Denial of community transmission hurting India's fight against Covid-19

India's limited healthcare resources are being spent trying to trace transmission chains of the virus. PHOTO: REUTERS

NEW DELHI - Ever since the first case of Covid-19 was detected in the country on Jan 30, India has steadfastly denied community transmission of coronavirus. The term refers to a person-to-person spread of an infection where the source is difficult to trace.

India's denial implies that it is capable of tracing the source of every coronavirus infection in the country.

It is a claim dismissed by many who argue that the virus has begun spreading among population groups that have little to do with travel or have had no contact with travellers.

This denial of community transmission has worrying implications, they add, because India's limited healthcare resources are being spent trying to trace transmission chains of the virus in areas with community transmission when they should instead be dedicated to isolating and treating those infected.

India currently has the fourth-highest number of Covid-19 cases, trailing the US, Brazil and Russia, with at least 440,215 cases and more than 14,011 deaths.
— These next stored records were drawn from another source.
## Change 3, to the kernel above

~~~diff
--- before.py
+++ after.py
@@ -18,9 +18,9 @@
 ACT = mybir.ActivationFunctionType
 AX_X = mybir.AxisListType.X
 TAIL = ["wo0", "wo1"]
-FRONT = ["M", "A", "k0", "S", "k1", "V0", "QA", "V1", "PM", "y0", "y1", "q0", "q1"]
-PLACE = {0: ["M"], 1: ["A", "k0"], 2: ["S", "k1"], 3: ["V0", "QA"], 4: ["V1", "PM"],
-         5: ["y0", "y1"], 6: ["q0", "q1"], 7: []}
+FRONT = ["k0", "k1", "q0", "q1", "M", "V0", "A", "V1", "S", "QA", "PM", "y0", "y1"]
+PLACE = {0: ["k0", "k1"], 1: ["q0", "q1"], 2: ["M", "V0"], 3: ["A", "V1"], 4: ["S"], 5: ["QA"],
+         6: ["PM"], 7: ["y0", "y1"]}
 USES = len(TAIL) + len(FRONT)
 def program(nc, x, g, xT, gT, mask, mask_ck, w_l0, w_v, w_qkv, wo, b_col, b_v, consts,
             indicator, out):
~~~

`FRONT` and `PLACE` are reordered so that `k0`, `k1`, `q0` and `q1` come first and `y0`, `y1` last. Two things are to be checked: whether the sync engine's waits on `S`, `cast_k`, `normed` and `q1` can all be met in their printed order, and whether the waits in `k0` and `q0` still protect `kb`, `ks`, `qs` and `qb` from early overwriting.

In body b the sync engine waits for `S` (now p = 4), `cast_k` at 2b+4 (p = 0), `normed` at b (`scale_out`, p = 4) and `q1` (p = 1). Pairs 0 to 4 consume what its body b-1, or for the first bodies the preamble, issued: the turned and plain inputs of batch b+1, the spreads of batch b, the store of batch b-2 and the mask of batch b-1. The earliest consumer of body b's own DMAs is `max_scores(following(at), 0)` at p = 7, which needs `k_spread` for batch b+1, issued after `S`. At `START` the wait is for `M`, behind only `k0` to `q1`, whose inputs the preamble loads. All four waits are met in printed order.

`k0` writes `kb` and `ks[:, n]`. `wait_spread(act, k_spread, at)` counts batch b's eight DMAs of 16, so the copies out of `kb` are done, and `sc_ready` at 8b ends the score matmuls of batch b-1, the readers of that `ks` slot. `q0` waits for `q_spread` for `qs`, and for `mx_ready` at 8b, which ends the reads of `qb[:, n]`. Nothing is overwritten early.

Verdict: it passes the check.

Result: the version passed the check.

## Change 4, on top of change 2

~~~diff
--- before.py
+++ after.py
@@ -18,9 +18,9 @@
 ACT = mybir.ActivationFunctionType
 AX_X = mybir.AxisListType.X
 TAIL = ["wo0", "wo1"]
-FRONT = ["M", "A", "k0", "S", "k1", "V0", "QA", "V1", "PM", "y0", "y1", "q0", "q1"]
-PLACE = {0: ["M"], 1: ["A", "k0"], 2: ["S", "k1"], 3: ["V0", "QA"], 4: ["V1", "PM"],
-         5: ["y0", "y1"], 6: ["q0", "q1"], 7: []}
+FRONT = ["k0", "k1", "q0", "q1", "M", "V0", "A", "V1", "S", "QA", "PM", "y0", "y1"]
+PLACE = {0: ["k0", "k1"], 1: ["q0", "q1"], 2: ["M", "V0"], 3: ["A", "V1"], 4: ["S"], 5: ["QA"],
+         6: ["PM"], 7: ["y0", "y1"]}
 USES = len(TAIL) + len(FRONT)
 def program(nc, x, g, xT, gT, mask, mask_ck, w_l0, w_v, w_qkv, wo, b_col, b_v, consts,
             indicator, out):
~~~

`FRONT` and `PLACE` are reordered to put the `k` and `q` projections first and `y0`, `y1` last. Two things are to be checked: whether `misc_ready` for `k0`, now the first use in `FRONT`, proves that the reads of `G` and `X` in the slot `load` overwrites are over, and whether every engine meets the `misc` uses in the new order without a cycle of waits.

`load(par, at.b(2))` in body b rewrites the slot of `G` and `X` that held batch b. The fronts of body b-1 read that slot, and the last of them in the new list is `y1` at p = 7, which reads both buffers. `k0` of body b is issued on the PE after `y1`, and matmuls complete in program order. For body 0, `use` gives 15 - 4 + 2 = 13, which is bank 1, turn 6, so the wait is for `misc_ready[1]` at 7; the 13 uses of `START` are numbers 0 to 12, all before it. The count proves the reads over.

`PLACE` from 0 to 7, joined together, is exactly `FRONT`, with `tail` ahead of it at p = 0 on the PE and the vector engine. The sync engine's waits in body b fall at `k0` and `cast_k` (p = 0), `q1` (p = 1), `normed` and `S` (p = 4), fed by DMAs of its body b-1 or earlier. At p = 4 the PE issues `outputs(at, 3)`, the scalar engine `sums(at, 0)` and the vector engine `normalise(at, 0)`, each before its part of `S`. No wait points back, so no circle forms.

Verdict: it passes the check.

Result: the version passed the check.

On Sunday (June 21), it registered its biggest single-day spike of 15,372 cases.

But despite a rapidly growing caseload three months since the country's borders were sealed from incoming travellers, the Indian government maintains there is no community transmission.

"India is such a large country and the prevalence is so low in our country. We have found the prevalence is less than 1 per cent in these small districts," Dr Balram Bhargava, the director-general of the Indian Council of Medical Research (ICMR), told a press conference on June 11.

He was speaking to discuss findings of India's first sero-survey on the spread of Covid-19 that found a prevalence rate of 0.73 per cent in 83 districts surveyed. A sero-survey is conducted by testing blood serum drawn from a sample of people in a community to detect antibodies.

"In the urban areas, it may be slightly higher. In the containment areas it may be slightly higher. But... India is not in community transmission," he added.

The extent of Covid-19's spread varies greatly across India. While Kerala has managed relatively well in containing the pandemic with discernible transmission chains, Maharashtra, Delhi, Tamil Nadu and Gujarat have seen a worrying rise in the number of cases, with embedded chains of transmission that remain untraceable.

A study conducted in April by some researchers, including those from ICMR, had even found that 39.2 per cent of the Covid-19 cases analysed in the country did not report any history of contact with a known case or international travel.

Referring to Delhi, where cases have shot past 62,655, Ms K. Sujatha Rao, a former top bureaucrat at the Ministry of Health and Family Welfare, tweeted on Tuesday (June 23) to say not acknowledging community transmission in the city means scarce resources and energies are "being wasted doing half-hearted tracing".

"Once in community (transmission), strategy is to test aggressively, isolate the infected and focus on early treatment. I think GOI is stuck with some ego problem... What about lives?" she added, referring to the government of India.

Delhi's Minister of Health Satyendar Jain, who is recovering from Covid-19, had earlier this month said the source of the disease remains unknown in 50 per cent of the cases in the city but added that it was up to the federal government to declare whether the city had entered the community transmission phase.

Dr T. Jacob John, a well-known Indian virologist, told The Straits Times that denying community transmission had sent out the wrong message at a time when every other person should be considered potentially infected. "If you don't admit it, people will think there is no risk in walking around without a mask or getting together in groups," he said.

Less than 1 per cent of India's population has been tested for Covid-19, which means there is no available data to ascertain the extent of the disease's spread in the rest of the population. "What happens to the 99 per cent is not known. If it is unknown, simply deny it," Dr John said, referring to the government's refusal to acknowledge community transmission. "Denial is a response to what you cannot handle. If you do not know how to manage a problem, you deny the problem."

He added that tracing every chain of transmission in a country of 1.38 billion people is impossible and recommended a strategy that instead empowers doctors across the country with the knowledge to clinically diagnose Covid-19, based on specific criteria for the disease, followed up by confirmation tests when possible.

Public health experts say acknowledging community transmission will shift the focus from containment to mitigation, leading to policy changes such as a more liberal testing regime. Under the current strategy recommended by ICMR, testing is mostly limited to symptomatic people with international travel or exposure to known contacts. It adds that those without any contact but with influenza-like symptoms will be tested if they are from containment zones or hot spots.

Dr T. Sundararaman, the former executive director of the National Health Systems Resource Centre, said testing should have been allowed for symptomatic people without any contact history, which would have enabled a higher detection of cases and, thereby, pre-empting possible clusters.

"At some point, we defined ourselves to say that since there is no community transmission, we will not test anybody without contact and since we tested nobody without contact history, we did not find anybody positive without contacts," he told The Straits Times. "It was a circuitous logic and therefore it prevented a judicious early discovery of surveillance and clusters."